U.S. intelligence officials believe Gaddafi is alive, CIA Director Leon Panetta said. "(The) best intelligence we have is that he's still alive," Panetta told NBC News.
NATO PROGRESS STEADY
Vowing to fight to the death, Gaddafi has not followed the examples of fellow leaders in Egypt and Tunisia who stepped down as a tide of popular unrest rolled across the Arab world.
The civil war has split the oil-producing desert state, Africa's fourth biggest, into a government-held western area round the capital Tripoli and an eastern region held by ragged but dedicated rebel forces.
A senior commander of NATO's Libya mission on Tuesday rejected suggestions from military analysts that the war was in a stalemate and said the alliance was achieving its goals.
"I personally don't think there is a real stalemate -- let's say we are going slowly but steadily," he said by video conference from the NATO mission headquarters in Naples.
Western countries that launched the Libya campaign in March had hoped for a swift overthrow of Gaddafi, but his better-trained and equipped militias have halted rebel advances despite a supporting bombing campaign now led by NATO.
Military chiefs of the 28 NATO states and partner countries met in Brussels on Wednesday to assess the progress of NATO operations, including Libya. NATO officials said talks would include Arab countries taking part in the Libya operation.
The U.N. refugee agency UNHCR said an exodus from the Western Mountains region had resumed, with Libyan families fleeing into southern Tunisia.
"This past weekend, more than 8,000 people, most of them ethnic Berbers, arrived in Dehiba in southern Tunisia. Most are women and children," UNHCR spokesman Adrian Edwards told a news briefing in Geneva. Tens of thousands have already fled.

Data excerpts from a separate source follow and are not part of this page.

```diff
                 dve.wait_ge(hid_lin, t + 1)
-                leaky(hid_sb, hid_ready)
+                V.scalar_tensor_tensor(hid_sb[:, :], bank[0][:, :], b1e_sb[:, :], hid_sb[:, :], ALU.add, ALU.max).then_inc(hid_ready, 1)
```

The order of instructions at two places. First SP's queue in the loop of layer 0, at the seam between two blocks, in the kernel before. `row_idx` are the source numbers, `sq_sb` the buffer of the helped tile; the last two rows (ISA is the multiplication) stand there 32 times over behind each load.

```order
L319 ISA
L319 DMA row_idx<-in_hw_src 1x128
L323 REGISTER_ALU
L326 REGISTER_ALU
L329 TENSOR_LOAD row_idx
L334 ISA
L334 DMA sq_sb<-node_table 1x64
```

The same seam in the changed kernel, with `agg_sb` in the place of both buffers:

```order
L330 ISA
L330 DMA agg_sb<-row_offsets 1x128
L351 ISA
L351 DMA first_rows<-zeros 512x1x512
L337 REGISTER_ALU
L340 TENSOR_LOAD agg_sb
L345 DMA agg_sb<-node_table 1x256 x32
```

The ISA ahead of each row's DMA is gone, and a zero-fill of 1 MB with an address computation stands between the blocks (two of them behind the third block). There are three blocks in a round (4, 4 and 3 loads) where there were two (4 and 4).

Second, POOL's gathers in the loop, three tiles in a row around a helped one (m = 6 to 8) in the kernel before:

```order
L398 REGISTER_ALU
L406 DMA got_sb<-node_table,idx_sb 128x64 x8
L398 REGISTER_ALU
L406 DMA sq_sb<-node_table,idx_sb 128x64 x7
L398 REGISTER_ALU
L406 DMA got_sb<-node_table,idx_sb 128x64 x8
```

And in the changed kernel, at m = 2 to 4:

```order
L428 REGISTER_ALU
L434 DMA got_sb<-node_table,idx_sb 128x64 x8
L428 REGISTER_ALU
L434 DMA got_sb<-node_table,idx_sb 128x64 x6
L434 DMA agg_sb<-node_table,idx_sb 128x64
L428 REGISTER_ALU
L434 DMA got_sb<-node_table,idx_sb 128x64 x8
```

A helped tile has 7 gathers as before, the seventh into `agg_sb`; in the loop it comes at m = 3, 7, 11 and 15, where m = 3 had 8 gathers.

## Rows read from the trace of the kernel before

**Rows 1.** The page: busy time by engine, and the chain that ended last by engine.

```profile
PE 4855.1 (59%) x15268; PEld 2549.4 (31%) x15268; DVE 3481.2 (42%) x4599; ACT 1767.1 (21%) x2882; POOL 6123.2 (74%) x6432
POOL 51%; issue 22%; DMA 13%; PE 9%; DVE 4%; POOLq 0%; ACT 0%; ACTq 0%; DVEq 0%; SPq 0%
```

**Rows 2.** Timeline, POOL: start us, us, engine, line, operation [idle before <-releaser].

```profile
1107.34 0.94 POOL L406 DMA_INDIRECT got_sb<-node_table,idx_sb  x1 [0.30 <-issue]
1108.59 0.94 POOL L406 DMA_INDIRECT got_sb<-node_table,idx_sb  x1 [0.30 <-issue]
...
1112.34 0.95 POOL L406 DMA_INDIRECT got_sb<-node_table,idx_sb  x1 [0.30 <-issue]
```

The Dehiba crossing point has changed hands several times in the last week, with fighting spilling over onto Tunisian soil.
Meanwhile, more people have been fleeing Libya by sea to Italy, after a 10-day break due to bad weather.
URGENT NEED FOR CASH
While a few rebel pockets such as Zintan and Misrata resist Gaddafi's forces in western Libya, in the largely rebel-held east the most pressing need is for cash to try to restore infrastructure and establish a viable administration.

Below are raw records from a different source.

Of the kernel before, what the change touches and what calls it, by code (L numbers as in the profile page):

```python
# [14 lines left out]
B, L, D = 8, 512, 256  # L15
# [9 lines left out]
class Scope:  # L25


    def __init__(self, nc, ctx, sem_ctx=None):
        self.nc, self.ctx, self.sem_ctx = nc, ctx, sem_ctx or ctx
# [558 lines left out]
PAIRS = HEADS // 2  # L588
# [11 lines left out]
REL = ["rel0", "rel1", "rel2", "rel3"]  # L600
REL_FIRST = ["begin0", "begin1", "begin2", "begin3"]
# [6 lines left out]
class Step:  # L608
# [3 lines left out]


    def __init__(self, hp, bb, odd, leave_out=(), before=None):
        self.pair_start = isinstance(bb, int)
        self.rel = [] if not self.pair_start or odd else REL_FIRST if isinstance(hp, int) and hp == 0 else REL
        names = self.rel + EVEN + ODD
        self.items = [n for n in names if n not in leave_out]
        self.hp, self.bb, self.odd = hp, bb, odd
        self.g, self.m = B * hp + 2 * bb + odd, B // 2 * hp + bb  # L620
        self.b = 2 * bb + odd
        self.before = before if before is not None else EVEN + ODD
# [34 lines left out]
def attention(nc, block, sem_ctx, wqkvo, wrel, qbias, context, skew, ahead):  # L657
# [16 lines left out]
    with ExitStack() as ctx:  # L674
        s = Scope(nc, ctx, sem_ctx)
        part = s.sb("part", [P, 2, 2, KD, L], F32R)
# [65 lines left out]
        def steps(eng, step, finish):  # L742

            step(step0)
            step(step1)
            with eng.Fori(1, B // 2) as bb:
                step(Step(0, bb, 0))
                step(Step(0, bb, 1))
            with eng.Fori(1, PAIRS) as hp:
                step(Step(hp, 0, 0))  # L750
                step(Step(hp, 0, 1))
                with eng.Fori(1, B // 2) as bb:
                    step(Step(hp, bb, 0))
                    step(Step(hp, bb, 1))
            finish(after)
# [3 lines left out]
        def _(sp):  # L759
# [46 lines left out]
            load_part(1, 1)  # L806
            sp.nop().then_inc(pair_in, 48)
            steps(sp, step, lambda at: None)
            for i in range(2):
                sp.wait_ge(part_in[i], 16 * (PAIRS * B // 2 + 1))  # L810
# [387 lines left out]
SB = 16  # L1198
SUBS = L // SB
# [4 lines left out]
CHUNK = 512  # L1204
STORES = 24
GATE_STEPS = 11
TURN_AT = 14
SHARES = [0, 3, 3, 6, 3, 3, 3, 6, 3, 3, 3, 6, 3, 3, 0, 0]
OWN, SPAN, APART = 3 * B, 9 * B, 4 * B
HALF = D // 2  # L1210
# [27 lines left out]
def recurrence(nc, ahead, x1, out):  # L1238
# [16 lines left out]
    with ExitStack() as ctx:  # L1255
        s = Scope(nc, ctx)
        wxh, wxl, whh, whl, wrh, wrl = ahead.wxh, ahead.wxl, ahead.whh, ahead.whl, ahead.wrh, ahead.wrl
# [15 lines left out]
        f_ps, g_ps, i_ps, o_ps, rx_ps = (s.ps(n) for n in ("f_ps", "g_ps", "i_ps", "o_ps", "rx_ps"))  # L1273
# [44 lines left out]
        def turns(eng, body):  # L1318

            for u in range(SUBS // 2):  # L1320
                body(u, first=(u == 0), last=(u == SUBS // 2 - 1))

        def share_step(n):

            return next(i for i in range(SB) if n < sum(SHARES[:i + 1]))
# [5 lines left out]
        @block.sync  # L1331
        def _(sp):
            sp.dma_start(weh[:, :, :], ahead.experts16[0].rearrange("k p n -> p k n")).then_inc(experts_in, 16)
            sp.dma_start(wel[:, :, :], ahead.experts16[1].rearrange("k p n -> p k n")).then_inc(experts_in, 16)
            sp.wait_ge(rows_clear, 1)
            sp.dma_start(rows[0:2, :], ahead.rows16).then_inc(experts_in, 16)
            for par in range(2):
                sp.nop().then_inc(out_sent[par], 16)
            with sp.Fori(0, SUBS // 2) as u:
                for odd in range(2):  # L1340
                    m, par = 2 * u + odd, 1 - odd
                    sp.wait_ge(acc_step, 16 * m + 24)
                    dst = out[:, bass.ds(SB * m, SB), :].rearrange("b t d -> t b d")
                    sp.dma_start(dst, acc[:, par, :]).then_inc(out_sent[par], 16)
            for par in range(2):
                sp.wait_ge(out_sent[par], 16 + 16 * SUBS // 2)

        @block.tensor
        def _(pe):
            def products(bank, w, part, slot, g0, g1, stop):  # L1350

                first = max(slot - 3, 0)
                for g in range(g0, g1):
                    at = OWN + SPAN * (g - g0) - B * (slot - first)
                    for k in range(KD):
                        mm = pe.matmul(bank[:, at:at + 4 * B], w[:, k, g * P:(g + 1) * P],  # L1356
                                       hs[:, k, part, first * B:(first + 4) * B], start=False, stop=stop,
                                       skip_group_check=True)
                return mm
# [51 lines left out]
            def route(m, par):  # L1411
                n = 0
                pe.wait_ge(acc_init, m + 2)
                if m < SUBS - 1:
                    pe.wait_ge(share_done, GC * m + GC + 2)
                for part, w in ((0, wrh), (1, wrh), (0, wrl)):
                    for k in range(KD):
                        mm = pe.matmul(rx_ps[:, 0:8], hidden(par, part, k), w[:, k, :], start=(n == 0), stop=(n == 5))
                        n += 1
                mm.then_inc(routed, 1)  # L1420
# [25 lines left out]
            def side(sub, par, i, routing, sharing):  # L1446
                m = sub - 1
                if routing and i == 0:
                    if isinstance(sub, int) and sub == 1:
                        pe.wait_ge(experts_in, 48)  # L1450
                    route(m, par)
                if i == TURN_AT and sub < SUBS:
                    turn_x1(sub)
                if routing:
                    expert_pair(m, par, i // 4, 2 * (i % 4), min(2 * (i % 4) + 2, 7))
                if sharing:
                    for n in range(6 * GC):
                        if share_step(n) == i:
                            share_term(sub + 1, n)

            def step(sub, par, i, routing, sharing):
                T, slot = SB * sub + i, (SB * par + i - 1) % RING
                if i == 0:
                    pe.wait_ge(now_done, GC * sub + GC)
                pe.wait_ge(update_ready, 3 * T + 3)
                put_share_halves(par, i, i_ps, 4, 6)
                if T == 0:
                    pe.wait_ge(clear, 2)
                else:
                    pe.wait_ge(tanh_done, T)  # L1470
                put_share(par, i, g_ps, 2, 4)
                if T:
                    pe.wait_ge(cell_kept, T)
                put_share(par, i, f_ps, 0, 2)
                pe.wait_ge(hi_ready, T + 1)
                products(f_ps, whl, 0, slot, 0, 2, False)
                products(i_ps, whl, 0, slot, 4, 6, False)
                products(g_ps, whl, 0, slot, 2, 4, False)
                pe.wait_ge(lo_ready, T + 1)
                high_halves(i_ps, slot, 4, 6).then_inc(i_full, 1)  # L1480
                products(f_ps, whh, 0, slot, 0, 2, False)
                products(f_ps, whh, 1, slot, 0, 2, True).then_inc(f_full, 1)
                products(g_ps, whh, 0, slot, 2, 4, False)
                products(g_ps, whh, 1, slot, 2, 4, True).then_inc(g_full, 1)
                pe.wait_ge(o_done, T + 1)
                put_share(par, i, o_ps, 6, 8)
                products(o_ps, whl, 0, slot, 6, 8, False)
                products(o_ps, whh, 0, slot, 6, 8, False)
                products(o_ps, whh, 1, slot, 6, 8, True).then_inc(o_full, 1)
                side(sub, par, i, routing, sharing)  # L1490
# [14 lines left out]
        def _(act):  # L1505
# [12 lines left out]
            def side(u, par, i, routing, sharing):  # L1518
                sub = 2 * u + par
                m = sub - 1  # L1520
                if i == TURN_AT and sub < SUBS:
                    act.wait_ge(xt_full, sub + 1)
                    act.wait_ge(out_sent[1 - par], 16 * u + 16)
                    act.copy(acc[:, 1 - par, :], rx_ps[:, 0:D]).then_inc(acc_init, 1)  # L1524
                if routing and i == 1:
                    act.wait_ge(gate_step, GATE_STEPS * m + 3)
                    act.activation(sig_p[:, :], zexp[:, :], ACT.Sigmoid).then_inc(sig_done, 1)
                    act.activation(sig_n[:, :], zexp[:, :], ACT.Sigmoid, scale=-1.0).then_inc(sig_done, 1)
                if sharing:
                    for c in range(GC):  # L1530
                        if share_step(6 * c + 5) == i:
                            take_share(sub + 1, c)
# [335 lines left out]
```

Rebels said they expected up to three billion dollars in credit soon from Western governments to feed and supply their territories in the east and support their campaign.

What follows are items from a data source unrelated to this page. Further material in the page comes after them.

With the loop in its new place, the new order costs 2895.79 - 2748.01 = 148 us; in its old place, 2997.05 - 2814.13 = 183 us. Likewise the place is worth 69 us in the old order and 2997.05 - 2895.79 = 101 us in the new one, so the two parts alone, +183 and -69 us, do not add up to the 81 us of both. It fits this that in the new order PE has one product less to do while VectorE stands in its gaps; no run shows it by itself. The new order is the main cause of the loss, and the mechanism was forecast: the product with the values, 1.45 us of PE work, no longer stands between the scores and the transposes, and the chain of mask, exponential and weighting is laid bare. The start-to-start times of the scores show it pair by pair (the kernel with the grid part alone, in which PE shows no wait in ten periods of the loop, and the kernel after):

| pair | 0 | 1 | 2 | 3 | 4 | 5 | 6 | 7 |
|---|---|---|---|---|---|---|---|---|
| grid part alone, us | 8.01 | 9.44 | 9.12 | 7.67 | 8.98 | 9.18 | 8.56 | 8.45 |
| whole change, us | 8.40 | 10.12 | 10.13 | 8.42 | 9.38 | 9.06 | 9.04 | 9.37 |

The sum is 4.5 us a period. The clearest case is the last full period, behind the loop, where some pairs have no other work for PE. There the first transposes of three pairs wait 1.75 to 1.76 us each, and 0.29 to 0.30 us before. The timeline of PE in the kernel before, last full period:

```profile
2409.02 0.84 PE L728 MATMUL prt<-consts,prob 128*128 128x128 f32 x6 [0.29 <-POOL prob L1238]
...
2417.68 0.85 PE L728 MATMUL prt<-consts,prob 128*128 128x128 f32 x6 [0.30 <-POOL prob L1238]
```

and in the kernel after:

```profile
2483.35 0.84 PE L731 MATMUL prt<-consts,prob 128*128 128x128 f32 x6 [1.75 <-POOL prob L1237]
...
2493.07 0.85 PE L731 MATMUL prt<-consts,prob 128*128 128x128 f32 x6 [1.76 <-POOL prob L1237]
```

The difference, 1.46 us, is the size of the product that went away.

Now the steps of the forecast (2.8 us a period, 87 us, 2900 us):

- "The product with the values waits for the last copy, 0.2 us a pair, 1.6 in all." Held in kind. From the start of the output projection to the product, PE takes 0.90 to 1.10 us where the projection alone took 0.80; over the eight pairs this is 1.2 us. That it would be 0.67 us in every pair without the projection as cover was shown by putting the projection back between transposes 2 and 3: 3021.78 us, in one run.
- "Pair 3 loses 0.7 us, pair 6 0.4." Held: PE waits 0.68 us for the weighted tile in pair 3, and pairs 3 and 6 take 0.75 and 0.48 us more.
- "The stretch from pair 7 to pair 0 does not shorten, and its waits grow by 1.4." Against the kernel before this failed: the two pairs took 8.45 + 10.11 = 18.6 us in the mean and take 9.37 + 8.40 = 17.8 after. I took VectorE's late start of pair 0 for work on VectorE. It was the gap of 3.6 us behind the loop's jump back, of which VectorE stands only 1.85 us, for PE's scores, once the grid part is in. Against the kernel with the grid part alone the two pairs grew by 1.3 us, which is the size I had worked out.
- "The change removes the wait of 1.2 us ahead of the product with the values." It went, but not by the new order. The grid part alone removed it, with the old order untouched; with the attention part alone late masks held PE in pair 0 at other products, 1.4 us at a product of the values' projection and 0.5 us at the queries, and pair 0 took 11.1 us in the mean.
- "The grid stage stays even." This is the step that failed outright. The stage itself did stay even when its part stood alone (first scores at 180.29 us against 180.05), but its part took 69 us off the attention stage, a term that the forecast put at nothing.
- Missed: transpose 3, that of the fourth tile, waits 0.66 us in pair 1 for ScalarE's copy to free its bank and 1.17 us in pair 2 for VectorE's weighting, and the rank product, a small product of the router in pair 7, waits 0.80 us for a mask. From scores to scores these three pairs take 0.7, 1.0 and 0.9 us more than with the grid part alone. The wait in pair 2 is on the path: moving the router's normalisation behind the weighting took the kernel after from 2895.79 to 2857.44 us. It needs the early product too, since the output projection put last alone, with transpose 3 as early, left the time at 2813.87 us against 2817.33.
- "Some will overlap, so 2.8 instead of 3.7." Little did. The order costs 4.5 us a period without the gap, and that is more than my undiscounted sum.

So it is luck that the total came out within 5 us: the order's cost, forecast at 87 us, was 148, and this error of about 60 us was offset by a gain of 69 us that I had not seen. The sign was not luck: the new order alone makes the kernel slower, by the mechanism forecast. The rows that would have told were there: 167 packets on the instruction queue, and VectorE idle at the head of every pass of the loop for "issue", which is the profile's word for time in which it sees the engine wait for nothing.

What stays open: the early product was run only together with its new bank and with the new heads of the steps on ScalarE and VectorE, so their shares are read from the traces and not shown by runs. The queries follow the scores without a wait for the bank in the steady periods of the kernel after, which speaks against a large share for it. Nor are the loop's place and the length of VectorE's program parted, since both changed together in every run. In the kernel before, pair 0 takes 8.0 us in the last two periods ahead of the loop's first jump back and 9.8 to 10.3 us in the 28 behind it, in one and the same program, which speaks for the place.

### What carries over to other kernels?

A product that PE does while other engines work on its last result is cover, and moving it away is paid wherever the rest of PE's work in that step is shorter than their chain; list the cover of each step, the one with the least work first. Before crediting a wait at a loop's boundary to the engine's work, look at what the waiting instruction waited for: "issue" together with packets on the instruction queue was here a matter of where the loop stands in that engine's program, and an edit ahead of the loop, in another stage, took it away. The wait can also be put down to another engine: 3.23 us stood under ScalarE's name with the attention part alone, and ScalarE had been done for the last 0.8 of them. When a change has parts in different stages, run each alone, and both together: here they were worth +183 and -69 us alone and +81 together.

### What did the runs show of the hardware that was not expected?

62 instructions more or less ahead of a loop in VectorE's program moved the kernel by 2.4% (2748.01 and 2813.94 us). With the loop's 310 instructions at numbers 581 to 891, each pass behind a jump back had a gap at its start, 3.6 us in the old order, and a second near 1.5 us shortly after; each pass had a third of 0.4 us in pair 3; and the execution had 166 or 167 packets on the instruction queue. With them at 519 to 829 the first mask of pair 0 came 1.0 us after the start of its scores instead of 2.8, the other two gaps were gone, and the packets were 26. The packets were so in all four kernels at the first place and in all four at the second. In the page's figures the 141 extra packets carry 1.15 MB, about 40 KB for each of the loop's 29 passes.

With Libya's economy in tatters after more than two months of civil war, funds to pay for food, medicine and the state salaries on which most people depend are running low.
Securing financing for rebels and facilitating contacts with defectors will be the focus of Libya talks in Rome on Thursday, French Foreign Minister Alain Juppe said.
Juppe told France 24 television the meeting of the so-called "Contact Group" on Libya, including Western and Middle Eastern countries, the United Nations, the African Union and the Arab League, would discuss setting up a financing mechanism.
"It's not easy. There are Libyan assets that are frozen and for legal reasons unfreezing them is difficult," Juppe said.
CONTACT WITH DEFECTORS
Juppe said another aim of the Rome meeting was to build contacts with defectors from Gaddafi's government and officials who want to leave it. "There are a lot of officials from Tripoli who want to talk. We are going to try to coordinate," he said.
He said participants would also be asked to consider French President Nicolas Sarkozy's plan to organise a separate conference in the weeks before a gathering of "friends" of Libya, including Gaddafi defectors and various political groups, to work on a political solution to the crisis.
The insurgents had hoped for a swift overthrow of Gaddafi but his better-trained and better-equipped forces halted the westward rebel advance from their stronghold of Benghazi and forced a stalemate in the fighting.
The revolt in Libya is the bloodiest yet against long-entrenched rulers common across the Middle East and North Africa. The Arab Spring has seen the overthrow of the veteran presidents of Tunisia and Egypt -- Libya's western and eastern neighbours.